Dalla prima rilevazione, pubblicata nel 2001, si è passati da 450 milioni di euro a 1.771 milioni di euro di investimenti delle imprese italiane (sopra gli 80 dipendenti) negli ambiti oggi conosciuti come ESG (Environmental, Social & Governance).
Un incremento del 400% che, rispecchiando il trend di crescita, ha toccato il suo massimo nell’ultima rilevazione pubblicata nel 2020, con il 92% delle aziende impegnate.
Cosa è cambiato in questi ultimi 2 anni? La cultura aziendale negli ambiti ESG ha messo radici nelle organizzazioni? Come si stanno orientando le scelte dedicate all’engagement dei dipendenti, dei fornitori? Quali sono le attività predilette dalle imprese sui terreni ambientale, sociale e di governance? Che impatto ha avuto la crisi determinata dalla pandemia Covid-19? Cosa ci si attende per il futuro?
Lo sapremo il 24 giugno 2022, quando al Centro Congressi di Sapienza Università di Roma e in diretta web, verranno presentati e discussi i dati del 10° Rapporto CSR in Italia, la statistica punto di riferimento per conoscere il trend del fenomeno dell’impegno sociale, economico e ambientale delle aziende nel nostro Paese, realizzata da Osservatorio Socialis con l’Istituto Ixé.
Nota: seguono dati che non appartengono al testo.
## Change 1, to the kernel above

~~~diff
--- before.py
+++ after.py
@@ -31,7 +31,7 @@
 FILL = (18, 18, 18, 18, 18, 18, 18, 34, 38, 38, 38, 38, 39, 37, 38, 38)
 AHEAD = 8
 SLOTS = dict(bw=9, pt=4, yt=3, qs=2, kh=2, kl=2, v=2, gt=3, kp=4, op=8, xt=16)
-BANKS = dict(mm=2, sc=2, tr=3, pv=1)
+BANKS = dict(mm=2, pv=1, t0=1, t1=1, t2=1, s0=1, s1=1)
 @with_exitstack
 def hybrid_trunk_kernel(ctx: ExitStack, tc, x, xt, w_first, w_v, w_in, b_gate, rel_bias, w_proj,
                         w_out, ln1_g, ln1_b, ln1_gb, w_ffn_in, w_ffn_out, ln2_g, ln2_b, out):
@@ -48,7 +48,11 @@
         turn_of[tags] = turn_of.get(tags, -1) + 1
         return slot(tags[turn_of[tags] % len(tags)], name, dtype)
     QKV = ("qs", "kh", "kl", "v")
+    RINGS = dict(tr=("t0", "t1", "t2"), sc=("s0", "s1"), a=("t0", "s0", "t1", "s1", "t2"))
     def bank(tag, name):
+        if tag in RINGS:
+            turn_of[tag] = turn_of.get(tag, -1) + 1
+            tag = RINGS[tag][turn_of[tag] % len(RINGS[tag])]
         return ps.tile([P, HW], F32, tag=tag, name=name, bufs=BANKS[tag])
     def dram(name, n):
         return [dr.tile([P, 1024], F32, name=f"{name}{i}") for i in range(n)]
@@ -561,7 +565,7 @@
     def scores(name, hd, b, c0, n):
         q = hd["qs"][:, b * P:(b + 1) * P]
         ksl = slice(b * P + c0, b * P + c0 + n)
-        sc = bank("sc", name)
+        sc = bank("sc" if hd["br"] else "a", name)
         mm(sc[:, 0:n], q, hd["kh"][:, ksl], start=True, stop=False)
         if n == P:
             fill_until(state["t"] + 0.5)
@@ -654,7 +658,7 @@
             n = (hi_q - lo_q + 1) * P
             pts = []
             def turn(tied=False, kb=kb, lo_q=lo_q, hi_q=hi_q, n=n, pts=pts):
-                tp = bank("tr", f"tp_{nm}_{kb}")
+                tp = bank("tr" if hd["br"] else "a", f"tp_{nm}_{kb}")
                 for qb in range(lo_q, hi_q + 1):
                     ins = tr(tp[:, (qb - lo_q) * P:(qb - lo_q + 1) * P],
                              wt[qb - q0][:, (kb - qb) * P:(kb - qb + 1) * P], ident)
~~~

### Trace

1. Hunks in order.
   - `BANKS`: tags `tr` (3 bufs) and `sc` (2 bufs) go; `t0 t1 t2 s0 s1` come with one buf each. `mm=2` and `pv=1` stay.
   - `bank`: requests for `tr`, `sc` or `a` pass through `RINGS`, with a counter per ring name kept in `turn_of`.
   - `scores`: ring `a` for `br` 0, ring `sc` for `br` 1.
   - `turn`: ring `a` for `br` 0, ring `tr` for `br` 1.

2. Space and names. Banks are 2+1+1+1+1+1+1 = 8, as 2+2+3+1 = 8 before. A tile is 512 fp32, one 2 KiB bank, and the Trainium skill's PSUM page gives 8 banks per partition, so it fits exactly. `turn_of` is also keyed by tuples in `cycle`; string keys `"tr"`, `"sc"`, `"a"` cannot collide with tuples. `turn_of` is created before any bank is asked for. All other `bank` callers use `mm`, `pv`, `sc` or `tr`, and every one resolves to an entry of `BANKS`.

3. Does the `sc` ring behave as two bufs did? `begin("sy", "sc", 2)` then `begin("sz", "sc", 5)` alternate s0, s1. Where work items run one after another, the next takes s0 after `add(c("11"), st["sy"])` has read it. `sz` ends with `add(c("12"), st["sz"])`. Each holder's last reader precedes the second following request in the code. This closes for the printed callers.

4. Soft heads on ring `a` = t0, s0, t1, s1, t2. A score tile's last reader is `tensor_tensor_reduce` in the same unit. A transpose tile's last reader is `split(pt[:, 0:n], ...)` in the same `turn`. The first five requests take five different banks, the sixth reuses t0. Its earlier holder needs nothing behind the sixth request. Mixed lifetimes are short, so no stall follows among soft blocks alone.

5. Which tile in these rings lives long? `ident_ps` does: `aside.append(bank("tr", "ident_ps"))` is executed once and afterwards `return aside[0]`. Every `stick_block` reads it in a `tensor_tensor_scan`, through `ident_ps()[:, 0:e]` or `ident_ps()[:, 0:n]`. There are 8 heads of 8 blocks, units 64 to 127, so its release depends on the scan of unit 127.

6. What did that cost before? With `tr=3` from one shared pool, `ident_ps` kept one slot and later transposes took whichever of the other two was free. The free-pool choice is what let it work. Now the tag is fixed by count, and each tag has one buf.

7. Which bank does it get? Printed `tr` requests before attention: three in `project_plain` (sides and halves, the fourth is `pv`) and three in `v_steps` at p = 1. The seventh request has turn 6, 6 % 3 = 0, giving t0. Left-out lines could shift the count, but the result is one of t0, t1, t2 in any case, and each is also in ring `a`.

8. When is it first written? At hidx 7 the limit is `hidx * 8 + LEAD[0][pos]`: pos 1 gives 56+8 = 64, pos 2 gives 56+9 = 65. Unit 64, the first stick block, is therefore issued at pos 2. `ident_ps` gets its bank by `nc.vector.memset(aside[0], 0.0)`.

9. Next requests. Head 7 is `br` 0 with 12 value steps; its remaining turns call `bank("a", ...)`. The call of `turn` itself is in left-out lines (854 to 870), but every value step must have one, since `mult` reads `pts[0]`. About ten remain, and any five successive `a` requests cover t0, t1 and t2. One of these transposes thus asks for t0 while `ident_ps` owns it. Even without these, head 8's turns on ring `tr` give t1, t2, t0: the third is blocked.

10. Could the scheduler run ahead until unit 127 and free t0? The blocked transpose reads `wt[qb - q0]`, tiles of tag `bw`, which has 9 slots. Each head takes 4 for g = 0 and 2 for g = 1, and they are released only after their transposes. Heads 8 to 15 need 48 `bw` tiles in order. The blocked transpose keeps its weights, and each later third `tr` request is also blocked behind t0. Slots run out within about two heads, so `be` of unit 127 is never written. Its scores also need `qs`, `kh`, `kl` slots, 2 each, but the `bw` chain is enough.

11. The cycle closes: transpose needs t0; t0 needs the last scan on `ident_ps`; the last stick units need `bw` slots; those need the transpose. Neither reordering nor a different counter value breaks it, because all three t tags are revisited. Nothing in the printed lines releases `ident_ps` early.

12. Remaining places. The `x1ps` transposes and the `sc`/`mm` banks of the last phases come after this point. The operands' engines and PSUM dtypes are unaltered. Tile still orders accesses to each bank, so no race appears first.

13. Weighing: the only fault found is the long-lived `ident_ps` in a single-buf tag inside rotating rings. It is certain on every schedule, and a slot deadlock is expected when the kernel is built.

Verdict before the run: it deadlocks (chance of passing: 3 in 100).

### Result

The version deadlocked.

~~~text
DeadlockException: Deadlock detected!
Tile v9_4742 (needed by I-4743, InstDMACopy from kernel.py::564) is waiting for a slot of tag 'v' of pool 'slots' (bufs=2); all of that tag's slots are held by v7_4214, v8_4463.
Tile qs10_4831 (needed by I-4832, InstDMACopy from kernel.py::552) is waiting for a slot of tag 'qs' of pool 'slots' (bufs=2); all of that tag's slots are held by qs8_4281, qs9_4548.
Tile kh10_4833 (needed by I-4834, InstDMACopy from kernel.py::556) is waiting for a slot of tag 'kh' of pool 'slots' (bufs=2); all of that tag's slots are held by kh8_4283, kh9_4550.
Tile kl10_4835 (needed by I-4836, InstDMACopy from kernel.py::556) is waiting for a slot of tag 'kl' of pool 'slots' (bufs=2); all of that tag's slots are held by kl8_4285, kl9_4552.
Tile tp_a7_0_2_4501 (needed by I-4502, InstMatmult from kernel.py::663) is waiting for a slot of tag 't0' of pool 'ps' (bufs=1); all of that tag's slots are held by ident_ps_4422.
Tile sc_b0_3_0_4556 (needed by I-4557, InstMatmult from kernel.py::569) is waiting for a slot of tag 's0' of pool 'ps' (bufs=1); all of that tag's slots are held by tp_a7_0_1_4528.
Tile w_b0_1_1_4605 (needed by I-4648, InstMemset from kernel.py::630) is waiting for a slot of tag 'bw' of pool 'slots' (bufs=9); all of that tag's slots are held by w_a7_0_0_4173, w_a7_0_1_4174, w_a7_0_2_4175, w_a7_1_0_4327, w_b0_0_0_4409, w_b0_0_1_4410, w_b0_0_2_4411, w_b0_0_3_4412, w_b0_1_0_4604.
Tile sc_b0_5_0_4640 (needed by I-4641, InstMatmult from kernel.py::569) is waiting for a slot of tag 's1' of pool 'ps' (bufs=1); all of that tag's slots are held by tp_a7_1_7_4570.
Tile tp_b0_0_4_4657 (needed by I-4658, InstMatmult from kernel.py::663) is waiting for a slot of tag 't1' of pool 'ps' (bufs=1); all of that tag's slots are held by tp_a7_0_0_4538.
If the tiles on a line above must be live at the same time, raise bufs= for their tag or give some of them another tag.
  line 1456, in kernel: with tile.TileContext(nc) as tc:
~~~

Già ricevuti i patrocini di MITE, MEF, istituzioni finanziarie, organizzazioni culturali, sociali e d’impresa, insieme a oltre 30 atenei italiani.
“L’attenzione ai temi ESG – ha spiegato Roberto Orsi, Direttore dell’Osservatorio Socialis – è ormai diventata preponderante e non più rimandabile per le imprese che vogliono concentrarsi su uno sviluppo più sostenibile. Capiremo dai protagonisti come potrà maturare la tendenza, quanto il grande gettito di capitali del PNRR sta fornendo uno slancio ad agire in maniera ancora più responsabile e su quali terreni e modalità le imprese tenderanno ad operare”.
Le aziende attive in CSR nel 2019 si erano concentrate soprattutto sulle iniziative interne all’azienda (66%), come quelle legate alla formazione del personale, in costante crescita, indicata dal 49% dalle imprese intervistate, ma inevitabilmente l’emergenza COVID-19 in pieno svolgimento aveva costretto a prevedere una contrazione della spesa media pro capite del 16% nell’anno 2020.
Il 47% delle aziende aveva promosso iniziative dedicate al territorio vicino alla sede dell’impresa, mentre solo l’8% aveva dedicato azioni rivolte ai paesi esteri, confermando la volontà di migliorare il rapporto con territorio e le comunità di appartenenza.
I maggiori investimenti erano stati dedicati ad azioni per diminuire l’impatto ambientale: il 42% delle aziende aveva privilegiato azioni di investimento nelle tecnologie innovative per limitare l’inquinamento e migliorare lo smaltimento dei rifiuti, mentre il 38% ha investito per migliorare il risparmio energetico.